Chestnut-belted gnateater
The chestnut-belted gnateater (Conopophaga aurita) is a species of bird in the family Conopophagidae, the gnateaters. It is found in the Amazon Basin of northern Brazil, southern Colombia and eastern Peru and Ecuador; also the Guianan countries of Guyana, Suriname and eastern French Guiana. Its natural habitat is tropical moist lowland forest. TaxonomyThe chestnut-belted gnateater was formally described in 1789 by the German naturalist Johann Friedrich Gmelin in his revised and expanded edition of Carl Linnaeus's Systema Naturae. He placed it with the thrushes in the genus Turdus and coined the binomial name Turdus auritus.[2] Gmelin based his description on "Le fourmilier à oreilles blanches" that had been described and illustrated in 1778 by French polymath Comte de Buffon in his Histoire Naturelle des Oiseaux.
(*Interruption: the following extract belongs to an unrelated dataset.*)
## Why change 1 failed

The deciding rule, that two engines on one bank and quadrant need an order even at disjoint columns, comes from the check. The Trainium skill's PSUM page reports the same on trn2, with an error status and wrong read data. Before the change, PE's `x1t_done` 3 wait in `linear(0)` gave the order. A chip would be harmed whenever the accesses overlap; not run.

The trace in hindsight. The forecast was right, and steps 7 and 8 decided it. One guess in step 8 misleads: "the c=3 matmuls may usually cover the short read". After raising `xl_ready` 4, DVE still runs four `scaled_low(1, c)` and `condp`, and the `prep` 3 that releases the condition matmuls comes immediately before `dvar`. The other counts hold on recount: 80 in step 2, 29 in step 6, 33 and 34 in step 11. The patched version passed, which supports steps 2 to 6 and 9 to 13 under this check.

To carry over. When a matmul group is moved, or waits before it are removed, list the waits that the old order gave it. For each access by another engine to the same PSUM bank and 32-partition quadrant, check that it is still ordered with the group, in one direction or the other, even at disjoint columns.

Buffon had access to both male and female specimens that had been collected in Cayenne.[3][4] The chestnut-belted gnateater is now placed with eight other gnateaters in the genus Conopophaga that was introduced in 1816 by the French ornithologist Louis Pierre Vieillot.[5][6] It is the type species of the genus.[7][8] The genus name combines the Ancient Greek kōnōps meaning "gnat" with -phagos meaning "-eating". The specific name aurita if from Latin auritus meaning "-eared" or "long eared".[9] Four subspecies are recognised:[6]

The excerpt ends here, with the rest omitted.